SOURCE DATA START
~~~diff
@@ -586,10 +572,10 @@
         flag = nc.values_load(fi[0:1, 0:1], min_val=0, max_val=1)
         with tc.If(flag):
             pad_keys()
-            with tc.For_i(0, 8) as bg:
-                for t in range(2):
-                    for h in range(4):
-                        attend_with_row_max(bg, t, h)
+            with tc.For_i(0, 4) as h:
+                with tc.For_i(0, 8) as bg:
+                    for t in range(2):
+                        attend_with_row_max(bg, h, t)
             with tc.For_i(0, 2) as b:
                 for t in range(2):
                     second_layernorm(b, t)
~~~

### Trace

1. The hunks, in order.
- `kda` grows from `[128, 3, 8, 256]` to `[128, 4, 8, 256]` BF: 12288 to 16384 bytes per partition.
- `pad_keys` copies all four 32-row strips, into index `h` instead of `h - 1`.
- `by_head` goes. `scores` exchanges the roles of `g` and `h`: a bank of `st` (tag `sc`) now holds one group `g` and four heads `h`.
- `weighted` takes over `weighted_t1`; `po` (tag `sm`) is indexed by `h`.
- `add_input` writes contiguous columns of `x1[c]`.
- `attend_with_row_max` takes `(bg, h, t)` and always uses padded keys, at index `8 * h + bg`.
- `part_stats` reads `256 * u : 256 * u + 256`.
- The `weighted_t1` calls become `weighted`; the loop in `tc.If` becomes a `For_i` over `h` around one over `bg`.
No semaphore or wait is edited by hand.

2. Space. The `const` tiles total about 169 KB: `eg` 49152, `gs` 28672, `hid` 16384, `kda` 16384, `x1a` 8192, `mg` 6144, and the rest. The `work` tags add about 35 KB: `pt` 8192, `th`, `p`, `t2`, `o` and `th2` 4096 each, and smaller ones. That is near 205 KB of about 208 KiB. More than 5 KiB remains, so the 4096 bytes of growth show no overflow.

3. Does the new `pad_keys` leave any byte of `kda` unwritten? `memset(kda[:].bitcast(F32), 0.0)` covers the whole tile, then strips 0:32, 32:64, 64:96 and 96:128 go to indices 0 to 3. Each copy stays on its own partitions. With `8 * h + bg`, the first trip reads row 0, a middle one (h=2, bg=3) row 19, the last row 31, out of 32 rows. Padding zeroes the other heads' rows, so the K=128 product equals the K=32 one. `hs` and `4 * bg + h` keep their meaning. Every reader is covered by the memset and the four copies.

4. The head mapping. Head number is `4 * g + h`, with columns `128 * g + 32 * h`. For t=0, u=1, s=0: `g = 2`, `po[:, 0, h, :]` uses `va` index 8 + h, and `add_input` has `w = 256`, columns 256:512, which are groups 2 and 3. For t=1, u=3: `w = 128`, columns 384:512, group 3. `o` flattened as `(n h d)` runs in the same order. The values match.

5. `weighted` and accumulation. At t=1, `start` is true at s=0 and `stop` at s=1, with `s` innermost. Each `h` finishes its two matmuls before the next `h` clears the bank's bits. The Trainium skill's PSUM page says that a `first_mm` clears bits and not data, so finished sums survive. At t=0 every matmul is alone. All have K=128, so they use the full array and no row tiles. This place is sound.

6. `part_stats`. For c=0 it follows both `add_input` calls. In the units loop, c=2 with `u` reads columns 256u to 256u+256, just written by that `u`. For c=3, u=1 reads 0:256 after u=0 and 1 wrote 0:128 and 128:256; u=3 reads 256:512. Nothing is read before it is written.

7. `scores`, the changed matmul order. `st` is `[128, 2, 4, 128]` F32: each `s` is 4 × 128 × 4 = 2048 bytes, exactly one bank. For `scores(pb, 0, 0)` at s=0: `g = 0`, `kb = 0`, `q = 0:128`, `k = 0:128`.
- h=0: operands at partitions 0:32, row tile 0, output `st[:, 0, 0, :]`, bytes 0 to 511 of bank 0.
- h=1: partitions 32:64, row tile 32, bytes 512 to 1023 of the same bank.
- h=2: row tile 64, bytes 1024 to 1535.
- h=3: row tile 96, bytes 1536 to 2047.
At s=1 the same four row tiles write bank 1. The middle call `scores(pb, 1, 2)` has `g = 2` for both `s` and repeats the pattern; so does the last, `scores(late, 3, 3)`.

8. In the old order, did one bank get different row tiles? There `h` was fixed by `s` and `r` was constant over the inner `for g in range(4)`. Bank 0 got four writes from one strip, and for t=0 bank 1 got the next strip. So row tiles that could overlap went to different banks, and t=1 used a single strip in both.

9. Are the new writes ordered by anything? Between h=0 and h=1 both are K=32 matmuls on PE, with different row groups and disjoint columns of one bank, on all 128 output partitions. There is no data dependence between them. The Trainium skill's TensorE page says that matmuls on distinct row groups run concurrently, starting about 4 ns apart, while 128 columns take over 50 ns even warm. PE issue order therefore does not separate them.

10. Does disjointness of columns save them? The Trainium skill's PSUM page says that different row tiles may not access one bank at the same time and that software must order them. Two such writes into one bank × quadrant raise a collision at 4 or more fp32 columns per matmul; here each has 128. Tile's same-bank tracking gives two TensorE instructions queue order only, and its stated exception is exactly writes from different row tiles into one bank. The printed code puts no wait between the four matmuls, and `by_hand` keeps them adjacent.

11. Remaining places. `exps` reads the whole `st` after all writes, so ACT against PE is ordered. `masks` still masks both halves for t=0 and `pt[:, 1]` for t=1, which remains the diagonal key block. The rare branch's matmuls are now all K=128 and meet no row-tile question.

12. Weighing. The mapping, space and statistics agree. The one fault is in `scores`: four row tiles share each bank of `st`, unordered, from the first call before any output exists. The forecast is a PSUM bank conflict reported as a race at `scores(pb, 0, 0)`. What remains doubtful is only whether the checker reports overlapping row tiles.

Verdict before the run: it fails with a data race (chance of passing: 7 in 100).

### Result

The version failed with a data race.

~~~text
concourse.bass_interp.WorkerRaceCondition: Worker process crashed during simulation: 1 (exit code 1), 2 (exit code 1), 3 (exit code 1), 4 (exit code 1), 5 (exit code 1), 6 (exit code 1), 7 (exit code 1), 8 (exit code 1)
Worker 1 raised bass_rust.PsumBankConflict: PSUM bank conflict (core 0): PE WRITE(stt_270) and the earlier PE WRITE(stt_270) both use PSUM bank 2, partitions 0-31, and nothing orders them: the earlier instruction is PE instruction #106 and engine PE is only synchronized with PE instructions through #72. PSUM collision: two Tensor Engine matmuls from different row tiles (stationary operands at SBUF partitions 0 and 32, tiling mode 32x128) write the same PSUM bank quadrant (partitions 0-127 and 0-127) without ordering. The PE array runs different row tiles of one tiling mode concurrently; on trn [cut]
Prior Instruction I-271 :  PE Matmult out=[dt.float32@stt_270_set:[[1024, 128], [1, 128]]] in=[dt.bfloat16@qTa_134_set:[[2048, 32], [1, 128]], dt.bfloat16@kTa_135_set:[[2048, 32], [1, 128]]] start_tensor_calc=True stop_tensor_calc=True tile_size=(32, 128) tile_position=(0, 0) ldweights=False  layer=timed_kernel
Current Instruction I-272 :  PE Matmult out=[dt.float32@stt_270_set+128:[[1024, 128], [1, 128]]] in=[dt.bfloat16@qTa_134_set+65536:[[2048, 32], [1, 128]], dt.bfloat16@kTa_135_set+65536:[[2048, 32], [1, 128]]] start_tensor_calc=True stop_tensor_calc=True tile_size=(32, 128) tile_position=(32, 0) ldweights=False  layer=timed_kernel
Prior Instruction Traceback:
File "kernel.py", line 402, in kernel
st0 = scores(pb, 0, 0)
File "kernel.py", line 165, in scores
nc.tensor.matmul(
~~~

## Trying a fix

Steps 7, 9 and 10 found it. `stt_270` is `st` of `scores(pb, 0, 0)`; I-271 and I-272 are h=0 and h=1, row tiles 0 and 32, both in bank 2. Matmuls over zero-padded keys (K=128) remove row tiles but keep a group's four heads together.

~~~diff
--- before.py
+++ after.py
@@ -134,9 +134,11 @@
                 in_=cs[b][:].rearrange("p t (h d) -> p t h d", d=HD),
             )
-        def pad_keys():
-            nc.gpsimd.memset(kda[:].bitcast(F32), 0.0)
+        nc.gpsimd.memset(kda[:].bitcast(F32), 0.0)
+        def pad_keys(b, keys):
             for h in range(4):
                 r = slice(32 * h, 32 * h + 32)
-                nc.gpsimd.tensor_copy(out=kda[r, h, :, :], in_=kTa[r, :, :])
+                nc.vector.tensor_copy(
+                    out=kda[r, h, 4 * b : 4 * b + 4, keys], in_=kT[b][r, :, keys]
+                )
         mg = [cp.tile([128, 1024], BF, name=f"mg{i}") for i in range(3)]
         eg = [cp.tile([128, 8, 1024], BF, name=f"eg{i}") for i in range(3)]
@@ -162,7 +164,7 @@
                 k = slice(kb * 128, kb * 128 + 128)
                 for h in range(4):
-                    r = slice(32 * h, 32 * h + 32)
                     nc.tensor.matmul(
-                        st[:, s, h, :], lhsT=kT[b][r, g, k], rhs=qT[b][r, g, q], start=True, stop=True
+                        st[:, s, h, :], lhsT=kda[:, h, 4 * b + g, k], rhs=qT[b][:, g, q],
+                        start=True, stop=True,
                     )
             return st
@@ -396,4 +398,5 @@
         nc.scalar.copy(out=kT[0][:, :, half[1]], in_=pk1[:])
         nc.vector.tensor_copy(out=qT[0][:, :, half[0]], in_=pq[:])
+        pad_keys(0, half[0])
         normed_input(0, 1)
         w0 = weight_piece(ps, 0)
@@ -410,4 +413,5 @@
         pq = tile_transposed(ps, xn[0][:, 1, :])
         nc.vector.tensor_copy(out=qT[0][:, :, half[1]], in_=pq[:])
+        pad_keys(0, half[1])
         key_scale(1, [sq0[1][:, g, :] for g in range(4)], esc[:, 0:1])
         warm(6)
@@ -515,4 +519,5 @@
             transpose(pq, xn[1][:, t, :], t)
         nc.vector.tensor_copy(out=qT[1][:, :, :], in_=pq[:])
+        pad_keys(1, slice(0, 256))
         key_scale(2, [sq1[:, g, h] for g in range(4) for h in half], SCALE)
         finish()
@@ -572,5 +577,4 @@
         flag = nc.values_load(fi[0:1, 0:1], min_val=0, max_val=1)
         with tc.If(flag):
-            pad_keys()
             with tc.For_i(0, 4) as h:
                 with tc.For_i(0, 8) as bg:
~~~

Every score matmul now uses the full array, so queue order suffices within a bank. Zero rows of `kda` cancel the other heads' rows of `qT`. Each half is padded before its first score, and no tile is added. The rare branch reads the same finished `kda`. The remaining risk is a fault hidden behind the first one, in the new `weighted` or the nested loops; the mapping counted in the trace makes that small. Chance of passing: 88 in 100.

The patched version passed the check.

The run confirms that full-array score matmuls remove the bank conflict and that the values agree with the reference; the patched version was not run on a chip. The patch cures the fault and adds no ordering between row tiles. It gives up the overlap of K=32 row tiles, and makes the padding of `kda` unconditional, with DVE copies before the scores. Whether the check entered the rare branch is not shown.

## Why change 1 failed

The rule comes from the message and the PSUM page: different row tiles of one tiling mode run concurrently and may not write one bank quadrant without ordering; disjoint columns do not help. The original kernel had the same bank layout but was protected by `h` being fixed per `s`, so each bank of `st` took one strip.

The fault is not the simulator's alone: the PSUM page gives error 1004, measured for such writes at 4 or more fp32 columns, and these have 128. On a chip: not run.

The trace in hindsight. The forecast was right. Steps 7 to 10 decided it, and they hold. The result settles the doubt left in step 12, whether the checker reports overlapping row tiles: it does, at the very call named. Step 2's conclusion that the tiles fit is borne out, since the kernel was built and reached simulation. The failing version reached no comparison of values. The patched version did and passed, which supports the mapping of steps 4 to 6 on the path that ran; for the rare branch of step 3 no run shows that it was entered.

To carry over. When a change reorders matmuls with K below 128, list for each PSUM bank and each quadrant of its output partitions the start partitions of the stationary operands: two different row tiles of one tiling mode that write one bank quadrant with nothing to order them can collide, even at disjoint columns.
SOURCE DATA END
Count the lines above that contain the word "Prior". Give only the number.

2